* _SOURCE MATERIAL_

---------------

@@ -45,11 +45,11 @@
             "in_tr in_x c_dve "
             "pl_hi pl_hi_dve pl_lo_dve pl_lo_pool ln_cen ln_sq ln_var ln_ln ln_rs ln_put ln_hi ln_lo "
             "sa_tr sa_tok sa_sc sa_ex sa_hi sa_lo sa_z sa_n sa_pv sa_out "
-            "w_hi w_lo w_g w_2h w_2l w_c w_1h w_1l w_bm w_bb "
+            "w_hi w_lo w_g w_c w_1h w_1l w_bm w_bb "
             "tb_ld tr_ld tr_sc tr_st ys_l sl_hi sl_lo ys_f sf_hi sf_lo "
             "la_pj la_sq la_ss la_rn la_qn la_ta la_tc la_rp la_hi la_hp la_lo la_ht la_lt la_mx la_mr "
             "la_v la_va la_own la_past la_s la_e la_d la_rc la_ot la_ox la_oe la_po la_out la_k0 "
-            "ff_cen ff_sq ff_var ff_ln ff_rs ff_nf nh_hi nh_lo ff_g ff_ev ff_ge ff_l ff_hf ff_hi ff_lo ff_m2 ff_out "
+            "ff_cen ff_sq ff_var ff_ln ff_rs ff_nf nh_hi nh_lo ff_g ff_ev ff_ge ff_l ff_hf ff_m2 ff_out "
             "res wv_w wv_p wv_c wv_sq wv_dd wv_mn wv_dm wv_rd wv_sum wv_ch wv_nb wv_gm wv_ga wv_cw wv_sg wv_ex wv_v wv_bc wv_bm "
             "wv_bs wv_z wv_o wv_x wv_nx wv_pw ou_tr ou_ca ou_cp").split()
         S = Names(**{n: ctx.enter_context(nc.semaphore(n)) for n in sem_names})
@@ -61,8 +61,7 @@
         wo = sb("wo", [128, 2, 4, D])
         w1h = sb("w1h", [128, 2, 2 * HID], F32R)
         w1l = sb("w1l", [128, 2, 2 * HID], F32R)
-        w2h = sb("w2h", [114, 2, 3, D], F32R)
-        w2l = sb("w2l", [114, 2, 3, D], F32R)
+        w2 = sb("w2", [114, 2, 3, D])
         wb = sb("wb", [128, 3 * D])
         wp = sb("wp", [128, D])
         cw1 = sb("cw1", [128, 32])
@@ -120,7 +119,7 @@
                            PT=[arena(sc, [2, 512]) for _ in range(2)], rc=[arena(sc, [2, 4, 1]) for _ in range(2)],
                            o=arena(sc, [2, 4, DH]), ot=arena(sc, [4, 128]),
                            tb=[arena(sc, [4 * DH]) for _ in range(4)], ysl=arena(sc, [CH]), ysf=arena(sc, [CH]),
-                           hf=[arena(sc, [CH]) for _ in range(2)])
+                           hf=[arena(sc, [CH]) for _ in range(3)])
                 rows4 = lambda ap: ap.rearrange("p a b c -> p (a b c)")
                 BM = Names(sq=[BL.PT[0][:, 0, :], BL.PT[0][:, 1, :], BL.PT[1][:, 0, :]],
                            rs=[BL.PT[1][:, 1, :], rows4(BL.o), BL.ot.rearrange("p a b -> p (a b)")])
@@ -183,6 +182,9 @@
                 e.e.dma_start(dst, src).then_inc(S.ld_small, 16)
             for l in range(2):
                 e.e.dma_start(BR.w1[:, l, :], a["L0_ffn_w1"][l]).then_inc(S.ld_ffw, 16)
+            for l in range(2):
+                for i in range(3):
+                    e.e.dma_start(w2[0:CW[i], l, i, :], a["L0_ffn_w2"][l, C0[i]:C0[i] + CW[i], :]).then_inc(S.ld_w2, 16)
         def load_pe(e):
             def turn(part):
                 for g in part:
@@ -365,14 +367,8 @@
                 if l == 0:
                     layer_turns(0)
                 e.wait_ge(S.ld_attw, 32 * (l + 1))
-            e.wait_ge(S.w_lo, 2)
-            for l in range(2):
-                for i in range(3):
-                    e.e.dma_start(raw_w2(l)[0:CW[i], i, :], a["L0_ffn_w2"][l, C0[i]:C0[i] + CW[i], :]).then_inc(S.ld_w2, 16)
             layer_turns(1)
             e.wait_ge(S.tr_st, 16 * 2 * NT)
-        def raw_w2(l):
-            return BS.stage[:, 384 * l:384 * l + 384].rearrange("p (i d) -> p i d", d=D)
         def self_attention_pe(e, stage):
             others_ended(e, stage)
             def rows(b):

---------------

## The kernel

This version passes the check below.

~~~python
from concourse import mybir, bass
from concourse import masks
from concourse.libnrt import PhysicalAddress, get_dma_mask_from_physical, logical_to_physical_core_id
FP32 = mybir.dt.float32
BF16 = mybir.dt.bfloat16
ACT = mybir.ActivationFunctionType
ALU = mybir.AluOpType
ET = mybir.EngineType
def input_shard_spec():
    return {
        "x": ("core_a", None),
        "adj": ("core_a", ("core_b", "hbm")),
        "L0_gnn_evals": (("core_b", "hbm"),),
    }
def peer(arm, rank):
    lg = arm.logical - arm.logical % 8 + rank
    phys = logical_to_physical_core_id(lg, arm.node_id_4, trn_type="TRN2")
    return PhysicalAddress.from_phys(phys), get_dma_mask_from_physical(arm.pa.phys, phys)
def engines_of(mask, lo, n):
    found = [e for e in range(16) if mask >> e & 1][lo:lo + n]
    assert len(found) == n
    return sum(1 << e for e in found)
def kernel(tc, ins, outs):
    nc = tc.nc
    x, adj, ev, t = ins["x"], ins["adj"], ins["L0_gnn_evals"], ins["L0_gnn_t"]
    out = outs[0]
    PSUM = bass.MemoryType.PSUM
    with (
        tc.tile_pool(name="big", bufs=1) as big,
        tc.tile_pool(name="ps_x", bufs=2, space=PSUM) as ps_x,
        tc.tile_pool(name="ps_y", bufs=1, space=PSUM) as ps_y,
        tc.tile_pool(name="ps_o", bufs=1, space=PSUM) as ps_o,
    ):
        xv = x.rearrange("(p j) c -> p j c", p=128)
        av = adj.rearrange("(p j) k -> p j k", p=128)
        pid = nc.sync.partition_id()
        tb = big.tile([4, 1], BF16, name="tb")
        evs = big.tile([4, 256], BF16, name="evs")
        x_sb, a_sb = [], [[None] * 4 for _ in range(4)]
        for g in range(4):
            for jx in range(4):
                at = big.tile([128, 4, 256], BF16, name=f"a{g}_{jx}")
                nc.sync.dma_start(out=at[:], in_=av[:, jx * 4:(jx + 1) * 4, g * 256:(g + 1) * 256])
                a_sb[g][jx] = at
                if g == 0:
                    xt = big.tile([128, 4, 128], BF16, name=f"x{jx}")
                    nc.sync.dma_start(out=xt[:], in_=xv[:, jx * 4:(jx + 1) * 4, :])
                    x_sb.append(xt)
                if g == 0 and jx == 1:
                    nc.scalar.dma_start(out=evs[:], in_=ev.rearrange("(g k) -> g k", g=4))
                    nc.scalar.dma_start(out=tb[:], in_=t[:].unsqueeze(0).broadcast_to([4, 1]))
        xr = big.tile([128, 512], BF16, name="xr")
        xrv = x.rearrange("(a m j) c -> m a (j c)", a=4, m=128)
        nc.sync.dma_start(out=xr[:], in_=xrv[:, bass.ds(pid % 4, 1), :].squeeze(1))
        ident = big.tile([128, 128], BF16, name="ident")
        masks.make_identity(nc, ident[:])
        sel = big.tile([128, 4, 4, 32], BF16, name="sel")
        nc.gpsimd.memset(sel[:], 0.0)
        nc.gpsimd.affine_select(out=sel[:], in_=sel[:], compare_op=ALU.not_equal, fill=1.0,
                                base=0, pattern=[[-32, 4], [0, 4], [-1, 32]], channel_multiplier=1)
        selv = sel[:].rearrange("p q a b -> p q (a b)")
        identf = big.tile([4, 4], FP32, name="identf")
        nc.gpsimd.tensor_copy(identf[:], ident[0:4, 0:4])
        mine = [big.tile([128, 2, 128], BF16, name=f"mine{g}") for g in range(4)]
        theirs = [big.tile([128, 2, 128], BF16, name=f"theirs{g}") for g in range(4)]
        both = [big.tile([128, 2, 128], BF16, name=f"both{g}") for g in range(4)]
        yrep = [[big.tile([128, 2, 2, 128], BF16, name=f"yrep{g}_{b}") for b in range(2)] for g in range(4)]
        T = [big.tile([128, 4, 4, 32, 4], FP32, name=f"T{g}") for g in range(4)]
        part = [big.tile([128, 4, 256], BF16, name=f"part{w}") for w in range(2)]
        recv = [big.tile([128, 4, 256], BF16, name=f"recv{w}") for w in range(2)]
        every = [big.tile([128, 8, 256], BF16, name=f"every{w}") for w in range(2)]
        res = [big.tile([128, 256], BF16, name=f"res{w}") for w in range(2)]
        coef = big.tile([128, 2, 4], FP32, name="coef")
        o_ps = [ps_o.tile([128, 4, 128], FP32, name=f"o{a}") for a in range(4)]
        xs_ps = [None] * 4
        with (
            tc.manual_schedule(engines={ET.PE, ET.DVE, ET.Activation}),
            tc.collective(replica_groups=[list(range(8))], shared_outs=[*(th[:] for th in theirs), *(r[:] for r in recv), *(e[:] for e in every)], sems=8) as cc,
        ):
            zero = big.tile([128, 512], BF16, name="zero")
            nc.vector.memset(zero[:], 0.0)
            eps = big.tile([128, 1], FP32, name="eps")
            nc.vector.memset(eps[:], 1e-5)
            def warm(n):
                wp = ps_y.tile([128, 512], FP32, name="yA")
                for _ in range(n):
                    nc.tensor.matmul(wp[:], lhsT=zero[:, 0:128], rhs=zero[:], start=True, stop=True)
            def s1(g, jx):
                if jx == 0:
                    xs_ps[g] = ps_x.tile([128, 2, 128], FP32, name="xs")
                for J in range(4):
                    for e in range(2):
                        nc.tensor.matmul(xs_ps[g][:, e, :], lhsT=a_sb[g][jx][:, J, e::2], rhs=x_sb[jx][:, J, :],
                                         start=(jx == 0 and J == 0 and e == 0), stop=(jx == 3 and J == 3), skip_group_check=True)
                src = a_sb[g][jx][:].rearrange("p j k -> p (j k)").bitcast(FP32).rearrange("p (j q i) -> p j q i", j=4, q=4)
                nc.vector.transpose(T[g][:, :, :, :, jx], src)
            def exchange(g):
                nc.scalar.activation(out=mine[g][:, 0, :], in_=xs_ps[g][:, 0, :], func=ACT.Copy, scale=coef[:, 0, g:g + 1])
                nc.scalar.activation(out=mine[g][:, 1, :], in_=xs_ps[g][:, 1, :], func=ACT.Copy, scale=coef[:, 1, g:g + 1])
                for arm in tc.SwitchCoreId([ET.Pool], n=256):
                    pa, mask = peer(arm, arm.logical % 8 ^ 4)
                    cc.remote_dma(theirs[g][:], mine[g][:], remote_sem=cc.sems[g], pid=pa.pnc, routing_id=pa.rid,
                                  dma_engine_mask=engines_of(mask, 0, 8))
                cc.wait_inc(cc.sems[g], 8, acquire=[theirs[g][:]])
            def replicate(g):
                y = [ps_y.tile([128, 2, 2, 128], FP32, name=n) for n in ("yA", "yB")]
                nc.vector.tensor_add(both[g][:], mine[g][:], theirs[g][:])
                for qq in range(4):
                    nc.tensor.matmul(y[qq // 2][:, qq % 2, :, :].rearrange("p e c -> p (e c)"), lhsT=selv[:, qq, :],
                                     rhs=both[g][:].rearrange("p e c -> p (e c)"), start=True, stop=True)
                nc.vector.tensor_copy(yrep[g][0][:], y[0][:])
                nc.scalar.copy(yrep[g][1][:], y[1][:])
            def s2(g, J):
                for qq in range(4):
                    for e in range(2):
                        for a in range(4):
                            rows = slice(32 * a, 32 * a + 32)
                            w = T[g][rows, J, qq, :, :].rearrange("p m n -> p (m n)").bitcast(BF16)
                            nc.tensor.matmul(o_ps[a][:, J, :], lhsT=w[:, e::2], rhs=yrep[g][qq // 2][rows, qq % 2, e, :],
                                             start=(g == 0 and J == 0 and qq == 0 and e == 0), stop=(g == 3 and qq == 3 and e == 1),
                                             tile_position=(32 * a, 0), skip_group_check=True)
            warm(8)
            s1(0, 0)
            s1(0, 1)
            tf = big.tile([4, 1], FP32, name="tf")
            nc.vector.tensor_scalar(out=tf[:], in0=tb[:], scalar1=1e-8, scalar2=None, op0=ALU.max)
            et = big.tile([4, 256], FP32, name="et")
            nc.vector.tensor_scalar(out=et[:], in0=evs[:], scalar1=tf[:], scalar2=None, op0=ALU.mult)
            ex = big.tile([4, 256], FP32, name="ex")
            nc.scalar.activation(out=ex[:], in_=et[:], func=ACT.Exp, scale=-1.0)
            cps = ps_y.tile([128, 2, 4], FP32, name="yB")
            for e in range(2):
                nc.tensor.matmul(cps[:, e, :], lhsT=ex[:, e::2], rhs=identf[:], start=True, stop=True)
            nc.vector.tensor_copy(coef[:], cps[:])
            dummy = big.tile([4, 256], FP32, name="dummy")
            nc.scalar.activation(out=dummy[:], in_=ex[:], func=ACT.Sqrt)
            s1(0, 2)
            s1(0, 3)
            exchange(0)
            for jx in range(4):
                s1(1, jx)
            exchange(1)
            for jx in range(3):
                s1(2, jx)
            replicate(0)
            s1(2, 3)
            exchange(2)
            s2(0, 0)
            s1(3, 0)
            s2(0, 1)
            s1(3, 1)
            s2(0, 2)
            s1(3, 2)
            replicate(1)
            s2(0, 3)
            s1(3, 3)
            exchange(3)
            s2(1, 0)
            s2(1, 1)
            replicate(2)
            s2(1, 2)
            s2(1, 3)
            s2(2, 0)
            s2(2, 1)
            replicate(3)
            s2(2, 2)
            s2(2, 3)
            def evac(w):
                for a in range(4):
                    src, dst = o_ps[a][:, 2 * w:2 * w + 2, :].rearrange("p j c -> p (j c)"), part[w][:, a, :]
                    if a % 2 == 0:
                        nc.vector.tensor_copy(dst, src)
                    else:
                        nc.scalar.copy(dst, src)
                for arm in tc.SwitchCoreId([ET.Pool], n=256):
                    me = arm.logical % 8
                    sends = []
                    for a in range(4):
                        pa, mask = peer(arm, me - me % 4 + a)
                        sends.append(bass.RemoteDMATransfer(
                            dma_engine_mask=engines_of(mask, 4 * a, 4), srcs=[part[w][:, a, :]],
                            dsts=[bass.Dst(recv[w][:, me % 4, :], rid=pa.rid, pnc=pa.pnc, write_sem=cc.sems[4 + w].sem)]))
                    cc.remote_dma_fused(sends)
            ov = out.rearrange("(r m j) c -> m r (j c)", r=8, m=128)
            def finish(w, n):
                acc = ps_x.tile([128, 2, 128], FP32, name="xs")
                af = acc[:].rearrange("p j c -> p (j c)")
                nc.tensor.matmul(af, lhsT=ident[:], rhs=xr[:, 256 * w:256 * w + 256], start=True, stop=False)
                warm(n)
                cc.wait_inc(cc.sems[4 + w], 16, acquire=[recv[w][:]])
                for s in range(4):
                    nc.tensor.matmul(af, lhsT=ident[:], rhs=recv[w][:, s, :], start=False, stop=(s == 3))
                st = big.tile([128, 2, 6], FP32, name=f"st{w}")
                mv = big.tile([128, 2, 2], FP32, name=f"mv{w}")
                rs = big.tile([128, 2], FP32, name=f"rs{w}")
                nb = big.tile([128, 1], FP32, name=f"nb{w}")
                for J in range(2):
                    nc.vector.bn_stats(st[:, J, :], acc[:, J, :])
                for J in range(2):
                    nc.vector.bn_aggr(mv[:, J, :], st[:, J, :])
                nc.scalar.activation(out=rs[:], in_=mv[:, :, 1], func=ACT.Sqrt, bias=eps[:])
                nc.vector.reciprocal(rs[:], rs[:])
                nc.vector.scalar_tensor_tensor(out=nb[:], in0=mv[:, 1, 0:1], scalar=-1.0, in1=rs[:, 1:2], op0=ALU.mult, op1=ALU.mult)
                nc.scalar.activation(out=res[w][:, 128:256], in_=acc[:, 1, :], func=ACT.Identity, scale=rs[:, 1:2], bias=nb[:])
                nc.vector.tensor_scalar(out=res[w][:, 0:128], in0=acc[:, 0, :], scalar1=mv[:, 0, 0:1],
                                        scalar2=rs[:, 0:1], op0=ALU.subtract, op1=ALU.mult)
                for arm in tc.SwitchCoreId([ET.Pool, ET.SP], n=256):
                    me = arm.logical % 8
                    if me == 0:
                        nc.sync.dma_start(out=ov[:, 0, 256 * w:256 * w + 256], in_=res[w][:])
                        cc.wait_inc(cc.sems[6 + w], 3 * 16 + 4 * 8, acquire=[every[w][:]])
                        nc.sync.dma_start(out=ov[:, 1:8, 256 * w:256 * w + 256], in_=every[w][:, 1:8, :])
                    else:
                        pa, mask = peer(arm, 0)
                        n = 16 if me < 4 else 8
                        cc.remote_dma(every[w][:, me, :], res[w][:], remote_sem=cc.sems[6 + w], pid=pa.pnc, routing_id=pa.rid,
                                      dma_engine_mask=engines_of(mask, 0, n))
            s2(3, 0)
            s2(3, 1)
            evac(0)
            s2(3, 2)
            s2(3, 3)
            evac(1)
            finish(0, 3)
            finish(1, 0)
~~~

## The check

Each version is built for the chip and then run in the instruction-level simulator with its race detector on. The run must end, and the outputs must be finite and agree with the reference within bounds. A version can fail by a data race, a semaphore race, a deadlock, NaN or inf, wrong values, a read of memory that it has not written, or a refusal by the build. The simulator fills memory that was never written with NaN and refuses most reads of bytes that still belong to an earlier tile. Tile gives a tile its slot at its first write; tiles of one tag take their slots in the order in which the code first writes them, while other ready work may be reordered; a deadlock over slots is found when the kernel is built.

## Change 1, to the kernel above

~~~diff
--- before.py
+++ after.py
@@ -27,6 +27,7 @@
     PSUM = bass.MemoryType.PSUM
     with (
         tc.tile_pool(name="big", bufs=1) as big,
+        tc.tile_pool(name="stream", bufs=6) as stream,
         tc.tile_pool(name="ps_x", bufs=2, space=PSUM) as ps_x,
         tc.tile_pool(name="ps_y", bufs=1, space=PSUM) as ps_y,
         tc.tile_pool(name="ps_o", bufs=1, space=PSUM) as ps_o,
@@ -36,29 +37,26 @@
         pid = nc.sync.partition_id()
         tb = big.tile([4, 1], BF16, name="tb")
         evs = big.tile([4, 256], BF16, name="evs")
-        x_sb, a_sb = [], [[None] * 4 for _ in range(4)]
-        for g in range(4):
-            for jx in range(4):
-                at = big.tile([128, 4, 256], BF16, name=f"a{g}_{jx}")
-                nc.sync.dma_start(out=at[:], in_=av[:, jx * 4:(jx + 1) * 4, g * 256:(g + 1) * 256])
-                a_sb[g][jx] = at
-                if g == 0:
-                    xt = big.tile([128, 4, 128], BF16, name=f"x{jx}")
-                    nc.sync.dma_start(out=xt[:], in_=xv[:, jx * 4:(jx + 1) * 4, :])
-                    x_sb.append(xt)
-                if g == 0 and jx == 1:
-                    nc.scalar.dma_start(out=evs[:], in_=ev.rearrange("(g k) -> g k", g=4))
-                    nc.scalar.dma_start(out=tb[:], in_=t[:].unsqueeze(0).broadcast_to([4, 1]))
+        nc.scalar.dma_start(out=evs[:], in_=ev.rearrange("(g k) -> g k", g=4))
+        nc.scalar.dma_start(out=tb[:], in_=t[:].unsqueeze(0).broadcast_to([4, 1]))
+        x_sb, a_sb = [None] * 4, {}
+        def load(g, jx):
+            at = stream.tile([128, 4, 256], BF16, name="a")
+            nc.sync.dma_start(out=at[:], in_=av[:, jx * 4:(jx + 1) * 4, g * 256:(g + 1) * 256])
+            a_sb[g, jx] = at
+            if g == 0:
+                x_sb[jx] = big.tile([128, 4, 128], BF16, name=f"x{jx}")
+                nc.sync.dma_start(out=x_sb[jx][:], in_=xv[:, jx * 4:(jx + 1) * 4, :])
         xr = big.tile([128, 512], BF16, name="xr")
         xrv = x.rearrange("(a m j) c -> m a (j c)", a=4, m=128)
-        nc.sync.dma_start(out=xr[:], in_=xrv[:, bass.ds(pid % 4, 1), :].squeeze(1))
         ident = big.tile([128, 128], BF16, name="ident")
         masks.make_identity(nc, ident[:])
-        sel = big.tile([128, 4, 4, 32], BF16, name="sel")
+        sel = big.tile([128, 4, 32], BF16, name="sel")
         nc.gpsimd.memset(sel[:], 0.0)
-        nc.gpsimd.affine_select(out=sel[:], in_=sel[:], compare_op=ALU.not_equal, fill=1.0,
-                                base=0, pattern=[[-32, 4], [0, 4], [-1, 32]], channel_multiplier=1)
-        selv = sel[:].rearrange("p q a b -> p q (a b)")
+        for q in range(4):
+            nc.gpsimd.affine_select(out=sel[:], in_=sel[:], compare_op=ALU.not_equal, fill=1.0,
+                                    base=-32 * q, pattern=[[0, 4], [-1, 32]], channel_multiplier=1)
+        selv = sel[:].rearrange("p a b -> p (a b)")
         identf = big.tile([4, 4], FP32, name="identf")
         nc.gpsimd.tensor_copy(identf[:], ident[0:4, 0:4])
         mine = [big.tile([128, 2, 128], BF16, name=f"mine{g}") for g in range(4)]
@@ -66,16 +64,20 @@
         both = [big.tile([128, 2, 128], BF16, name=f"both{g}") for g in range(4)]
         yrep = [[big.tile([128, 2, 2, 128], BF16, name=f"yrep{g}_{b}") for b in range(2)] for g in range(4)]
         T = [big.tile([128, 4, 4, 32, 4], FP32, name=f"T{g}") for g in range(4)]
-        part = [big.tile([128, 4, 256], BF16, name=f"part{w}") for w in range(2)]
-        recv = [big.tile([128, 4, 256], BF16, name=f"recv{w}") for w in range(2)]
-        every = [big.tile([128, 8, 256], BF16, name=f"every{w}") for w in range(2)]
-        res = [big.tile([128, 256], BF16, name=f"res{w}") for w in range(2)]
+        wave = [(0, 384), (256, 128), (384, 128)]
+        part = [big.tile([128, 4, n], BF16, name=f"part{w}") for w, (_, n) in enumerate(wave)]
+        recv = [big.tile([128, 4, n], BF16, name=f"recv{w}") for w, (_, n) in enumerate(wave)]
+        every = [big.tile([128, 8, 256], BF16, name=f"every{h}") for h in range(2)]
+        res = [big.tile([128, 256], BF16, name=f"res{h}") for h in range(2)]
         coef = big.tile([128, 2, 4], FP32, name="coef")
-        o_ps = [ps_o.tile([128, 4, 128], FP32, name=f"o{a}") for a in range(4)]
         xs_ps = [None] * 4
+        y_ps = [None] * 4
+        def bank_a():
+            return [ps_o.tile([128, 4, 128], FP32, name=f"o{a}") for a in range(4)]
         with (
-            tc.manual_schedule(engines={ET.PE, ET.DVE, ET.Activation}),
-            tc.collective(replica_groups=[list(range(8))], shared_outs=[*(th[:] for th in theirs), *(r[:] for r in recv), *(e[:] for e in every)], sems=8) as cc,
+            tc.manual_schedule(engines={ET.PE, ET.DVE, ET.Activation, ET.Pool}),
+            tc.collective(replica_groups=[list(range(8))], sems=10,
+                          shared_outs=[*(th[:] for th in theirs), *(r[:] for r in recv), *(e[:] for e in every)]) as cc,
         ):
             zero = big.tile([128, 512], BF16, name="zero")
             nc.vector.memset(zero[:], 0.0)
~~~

---------------

* _YOUR ASSIGNMENT_
An exact, complete copy of the lines above from the one with "cc.wait_inc(cc.sems[6 + w], 3" through the one with "n = 16 if me" is the whole answer.

* _RESULT_
                        cc.wait_inc(cc.sems[6 + w], 3 * 16 + 4 * 8, acquire=[every[w][:]])
                        nc.sync.dma_start(out=ov[:, 1:8, 256 * w:256 * w + 256], in_=every[w][:, 1:8, :])
                    else:
                        pa, mask = peer(arm, 0)
                        n = 16 if me < 4 else 8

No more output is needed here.